Most CAF patients are usually asymptomatic and are found incidentally during angiographic evaluation for other cardiac diseases. Clinical symptoms of patients with CAF are dependent on the size of fistula and the pressure of its terminal chamber. In our patient, the giant CAF increases the volume load of the right heart chambers and the pulmonary artery. If the shunt of CAF is significant, steal blood phenomenon may occur and cause myocardial ischemia or infarction, which increases risk of infective endocarditis, accelerates atherosclerosis, and even heart failure.[6]

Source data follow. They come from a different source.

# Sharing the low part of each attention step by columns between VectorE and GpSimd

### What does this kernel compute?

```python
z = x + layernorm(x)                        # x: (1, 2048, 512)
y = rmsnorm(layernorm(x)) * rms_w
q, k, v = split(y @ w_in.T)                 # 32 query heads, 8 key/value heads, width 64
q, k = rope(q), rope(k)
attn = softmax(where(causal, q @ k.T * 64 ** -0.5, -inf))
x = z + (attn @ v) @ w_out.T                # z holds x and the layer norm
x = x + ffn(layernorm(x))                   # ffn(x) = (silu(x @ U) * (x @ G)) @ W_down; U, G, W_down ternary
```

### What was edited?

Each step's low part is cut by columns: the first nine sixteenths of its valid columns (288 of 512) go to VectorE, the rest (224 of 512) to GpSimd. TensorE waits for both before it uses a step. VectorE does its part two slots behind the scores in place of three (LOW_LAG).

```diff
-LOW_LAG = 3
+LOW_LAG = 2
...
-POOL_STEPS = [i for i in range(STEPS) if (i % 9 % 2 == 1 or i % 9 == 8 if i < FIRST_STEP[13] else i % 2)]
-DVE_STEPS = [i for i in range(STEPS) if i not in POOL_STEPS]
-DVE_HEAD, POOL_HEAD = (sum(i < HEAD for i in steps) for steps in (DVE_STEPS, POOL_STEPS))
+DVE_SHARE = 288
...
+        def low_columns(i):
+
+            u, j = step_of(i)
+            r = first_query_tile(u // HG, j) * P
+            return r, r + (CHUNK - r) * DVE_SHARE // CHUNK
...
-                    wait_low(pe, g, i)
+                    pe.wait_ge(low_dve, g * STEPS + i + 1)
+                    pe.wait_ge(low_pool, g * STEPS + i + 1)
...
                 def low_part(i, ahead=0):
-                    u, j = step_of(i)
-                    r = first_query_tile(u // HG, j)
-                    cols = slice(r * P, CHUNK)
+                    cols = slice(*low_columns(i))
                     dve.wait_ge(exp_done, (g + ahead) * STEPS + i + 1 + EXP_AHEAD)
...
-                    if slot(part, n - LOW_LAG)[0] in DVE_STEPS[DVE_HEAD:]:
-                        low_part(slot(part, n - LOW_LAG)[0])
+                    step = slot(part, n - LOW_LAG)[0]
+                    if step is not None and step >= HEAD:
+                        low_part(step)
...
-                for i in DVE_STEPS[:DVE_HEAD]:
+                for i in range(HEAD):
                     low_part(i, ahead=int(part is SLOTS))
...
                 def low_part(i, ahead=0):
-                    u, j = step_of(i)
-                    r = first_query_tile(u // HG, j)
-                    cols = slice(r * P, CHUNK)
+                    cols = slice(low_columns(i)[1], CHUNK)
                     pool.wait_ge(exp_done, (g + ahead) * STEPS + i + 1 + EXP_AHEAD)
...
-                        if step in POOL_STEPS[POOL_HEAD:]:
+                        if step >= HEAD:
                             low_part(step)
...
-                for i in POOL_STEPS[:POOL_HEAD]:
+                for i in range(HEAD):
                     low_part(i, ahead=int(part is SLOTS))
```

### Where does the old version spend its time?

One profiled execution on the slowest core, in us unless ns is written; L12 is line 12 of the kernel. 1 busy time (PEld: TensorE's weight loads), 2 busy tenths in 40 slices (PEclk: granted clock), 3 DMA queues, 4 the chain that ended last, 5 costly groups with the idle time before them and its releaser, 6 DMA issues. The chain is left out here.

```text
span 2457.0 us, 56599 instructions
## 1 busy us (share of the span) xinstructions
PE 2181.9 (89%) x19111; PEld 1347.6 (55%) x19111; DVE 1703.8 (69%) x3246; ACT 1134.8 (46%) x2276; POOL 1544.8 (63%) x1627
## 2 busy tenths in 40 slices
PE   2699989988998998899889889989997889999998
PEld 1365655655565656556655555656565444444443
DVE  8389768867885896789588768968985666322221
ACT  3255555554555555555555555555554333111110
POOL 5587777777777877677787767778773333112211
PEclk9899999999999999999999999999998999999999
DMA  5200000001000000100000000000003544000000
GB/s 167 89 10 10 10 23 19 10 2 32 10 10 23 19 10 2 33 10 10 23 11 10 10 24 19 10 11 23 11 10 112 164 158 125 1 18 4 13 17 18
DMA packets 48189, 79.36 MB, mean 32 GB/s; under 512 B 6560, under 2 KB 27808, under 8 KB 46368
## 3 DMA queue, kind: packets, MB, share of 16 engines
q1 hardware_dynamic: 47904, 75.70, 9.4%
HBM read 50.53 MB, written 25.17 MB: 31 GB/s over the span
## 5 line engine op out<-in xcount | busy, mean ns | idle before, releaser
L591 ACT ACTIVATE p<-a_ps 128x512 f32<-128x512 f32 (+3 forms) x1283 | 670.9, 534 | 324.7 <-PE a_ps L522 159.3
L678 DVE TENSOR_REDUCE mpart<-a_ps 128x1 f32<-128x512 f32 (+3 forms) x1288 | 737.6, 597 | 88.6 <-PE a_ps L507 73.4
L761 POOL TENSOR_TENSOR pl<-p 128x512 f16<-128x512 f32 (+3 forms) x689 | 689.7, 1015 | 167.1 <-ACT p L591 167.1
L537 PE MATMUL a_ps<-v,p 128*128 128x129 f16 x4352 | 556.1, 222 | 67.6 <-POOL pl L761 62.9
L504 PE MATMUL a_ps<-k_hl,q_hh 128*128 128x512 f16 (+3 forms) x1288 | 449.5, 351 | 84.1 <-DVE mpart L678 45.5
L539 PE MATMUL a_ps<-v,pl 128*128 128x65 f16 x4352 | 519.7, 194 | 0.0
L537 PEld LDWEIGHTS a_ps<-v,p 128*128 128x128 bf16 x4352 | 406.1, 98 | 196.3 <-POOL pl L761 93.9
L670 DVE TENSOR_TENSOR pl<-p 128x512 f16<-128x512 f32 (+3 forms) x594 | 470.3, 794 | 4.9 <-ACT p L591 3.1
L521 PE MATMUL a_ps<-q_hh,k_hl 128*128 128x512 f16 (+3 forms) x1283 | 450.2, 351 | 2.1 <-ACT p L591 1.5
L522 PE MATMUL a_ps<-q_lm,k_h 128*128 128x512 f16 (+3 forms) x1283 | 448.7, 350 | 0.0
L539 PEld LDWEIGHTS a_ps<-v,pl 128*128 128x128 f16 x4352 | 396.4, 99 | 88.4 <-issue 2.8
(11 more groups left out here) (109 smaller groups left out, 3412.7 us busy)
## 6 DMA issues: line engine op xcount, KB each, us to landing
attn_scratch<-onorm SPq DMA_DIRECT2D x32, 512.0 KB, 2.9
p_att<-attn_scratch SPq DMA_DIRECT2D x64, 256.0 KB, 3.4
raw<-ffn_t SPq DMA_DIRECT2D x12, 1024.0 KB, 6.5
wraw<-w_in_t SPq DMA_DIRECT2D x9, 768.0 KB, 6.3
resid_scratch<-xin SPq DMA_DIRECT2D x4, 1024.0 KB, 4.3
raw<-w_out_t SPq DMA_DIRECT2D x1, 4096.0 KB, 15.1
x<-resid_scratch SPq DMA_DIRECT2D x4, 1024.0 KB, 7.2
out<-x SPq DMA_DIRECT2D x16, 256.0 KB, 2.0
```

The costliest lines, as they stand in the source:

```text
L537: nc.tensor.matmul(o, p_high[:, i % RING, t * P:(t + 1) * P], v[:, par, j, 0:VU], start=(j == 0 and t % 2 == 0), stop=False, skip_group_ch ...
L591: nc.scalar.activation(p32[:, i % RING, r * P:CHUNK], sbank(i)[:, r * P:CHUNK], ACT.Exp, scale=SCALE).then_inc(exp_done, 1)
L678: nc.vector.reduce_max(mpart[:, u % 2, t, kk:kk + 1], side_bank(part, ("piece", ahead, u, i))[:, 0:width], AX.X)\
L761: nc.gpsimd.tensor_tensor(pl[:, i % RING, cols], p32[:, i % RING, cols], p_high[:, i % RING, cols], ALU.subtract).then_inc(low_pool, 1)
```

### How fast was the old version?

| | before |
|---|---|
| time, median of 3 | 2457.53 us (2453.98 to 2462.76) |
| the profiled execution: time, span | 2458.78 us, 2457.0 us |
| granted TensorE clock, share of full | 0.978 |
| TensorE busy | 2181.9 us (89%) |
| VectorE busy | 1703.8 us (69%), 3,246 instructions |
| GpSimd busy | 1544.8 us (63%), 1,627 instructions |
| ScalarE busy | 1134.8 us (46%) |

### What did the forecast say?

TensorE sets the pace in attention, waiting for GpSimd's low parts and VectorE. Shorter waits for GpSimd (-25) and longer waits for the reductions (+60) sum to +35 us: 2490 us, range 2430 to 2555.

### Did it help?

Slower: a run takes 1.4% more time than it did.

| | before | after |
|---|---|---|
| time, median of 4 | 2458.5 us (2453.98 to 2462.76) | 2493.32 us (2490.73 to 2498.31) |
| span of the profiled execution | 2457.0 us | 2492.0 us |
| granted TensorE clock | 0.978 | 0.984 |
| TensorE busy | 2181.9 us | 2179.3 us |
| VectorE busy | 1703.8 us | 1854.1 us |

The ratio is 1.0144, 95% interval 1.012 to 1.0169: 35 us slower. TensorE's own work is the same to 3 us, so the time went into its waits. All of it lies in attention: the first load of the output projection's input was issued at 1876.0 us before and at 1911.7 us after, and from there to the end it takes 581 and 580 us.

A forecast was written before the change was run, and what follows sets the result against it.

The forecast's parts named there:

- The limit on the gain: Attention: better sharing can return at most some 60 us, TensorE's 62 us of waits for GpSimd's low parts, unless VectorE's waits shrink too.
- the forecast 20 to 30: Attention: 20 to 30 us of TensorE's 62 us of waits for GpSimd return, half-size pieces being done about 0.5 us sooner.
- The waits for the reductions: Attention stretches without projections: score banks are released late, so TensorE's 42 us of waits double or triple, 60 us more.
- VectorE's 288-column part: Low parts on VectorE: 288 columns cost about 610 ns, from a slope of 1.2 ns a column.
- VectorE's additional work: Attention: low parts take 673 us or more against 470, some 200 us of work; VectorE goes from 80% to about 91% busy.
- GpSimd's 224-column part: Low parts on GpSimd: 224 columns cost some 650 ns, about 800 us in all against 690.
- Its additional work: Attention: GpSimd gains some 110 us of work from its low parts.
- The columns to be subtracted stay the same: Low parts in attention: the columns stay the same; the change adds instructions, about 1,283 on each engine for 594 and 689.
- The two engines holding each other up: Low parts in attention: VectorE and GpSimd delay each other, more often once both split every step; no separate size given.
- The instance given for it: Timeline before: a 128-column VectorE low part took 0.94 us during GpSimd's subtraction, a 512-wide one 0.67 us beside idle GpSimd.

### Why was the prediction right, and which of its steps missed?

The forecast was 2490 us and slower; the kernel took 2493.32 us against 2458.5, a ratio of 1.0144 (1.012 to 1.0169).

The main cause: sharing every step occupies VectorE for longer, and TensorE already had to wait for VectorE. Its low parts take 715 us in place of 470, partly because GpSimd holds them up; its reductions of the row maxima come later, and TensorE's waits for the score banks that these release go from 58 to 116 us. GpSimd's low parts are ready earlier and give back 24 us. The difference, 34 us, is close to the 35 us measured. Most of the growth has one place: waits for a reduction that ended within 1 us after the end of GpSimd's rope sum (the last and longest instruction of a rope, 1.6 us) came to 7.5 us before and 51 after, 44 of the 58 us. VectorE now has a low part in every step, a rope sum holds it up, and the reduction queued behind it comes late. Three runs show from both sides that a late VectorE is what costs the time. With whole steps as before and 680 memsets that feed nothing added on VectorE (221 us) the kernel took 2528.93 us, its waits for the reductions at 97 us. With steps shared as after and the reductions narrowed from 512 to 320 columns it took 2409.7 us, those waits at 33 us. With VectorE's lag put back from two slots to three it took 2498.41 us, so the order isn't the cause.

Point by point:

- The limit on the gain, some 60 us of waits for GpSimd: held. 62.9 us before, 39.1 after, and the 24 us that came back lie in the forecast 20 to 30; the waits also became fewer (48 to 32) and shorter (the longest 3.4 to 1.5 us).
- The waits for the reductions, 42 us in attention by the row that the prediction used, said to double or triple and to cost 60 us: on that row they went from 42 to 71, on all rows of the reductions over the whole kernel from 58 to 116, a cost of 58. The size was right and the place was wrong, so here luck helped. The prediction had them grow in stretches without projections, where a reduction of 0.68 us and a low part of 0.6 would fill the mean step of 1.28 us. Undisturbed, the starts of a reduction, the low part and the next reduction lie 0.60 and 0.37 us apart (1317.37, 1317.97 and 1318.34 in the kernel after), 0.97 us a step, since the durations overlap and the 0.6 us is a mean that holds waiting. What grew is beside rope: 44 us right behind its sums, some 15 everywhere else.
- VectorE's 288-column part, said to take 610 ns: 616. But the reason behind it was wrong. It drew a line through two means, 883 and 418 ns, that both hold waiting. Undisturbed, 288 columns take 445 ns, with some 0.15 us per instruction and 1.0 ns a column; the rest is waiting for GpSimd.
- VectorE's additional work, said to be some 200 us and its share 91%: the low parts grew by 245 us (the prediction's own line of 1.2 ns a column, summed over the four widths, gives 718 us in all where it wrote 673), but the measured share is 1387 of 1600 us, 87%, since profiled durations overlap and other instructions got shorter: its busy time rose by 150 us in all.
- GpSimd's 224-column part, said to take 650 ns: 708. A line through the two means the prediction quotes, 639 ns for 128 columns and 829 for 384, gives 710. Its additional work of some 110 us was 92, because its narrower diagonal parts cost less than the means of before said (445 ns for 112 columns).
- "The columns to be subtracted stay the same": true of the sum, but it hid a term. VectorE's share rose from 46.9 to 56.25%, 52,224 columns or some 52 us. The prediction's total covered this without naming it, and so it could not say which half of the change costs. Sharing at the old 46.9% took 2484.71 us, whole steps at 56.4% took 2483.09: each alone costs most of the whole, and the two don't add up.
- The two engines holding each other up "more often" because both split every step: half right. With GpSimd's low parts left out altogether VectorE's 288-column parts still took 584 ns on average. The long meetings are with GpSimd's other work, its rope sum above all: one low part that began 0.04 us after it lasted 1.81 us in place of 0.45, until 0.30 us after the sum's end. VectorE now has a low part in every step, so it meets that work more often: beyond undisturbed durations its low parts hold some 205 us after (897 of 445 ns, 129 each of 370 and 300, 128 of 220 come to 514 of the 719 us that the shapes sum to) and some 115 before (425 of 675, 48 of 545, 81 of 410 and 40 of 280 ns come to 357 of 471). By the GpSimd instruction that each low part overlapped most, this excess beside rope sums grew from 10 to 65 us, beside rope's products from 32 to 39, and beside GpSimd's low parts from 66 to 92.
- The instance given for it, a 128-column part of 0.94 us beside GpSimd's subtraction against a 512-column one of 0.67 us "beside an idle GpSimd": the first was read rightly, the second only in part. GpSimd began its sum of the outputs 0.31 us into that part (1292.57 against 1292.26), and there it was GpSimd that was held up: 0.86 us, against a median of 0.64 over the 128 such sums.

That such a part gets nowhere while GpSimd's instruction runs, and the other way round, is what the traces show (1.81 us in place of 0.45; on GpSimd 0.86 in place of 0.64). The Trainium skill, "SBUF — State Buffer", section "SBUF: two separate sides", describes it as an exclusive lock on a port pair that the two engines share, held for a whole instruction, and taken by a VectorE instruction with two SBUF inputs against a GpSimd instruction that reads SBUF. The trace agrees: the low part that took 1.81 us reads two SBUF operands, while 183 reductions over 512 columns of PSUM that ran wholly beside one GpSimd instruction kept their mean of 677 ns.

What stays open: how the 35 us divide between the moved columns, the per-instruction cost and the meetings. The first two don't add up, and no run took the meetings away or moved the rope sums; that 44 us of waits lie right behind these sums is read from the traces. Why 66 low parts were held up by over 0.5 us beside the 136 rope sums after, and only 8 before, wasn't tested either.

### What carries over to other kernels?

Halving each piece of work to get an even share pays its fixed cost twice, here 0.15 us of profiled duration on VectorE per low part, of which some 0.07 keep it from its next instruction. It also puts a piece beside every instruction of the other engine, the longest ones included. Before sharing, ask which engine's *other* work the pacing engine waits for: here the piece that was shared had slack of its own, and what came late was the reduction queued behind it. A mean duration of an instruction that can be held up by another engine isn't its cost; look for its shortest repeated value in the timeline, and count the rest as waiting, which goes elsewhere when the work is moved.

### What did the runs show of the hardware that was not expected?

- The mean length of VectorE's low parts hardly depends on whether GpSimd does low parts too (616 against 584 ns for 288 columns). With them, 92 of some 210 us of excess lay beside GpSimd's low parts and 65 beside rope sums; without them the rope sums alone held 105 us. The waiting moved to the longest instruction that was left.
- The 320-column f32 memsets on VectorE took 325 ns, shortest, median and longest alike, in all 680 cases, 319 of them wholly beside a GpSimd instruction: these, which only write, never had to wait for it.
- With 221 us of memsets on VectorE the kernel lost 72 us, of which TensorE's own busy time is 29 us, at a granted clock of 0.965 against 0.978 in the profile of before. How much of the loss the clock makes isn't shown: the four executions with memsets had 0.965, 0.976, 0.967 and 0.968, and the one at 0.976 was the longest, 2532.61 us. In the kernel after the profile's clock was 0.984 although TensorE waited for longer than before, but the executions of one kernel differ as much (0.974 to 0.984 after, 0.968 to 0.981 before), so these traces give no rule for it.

Generally, TTE is an important primary non-invasive tool for diagnosis of coronary artery abnormality and confirmed by coronary angiography. With the cardiac CT technological improvement in recent years, particularly in temporal/spatial resolution and reduced radiation dose, coronary computed tomography angiography (CCTA) has been a relatively new imaging modality and non-invasive method for assessment of coronary artery disease.[7] CCTA not only precisely demonstrate the origin, course, and drainage site of the fistula, but also provides surgical plan for treatment. However, coronary angiography still remains the gold standard for diagnosing coronary anomalies. Current treatment options include surgical ligation and percutaneous embolization. It is suggested that CAF should be treated as soon as possible to avoid the potential risk of complications, no matter whether clinical symptom exists or not. In our case, the patient refused treatment, because of a terrible fear of operation. He experienced no serious cardiac events over half a year of follow-up.

In conclusion, the giant left main trunk and left circumflex artery fistula to the right ventricle are rarely seen. CCTA is a very useful tool in the diagnosis of CAF. The optimal treatment for CAF is surgical ligation and percutaneous embolization.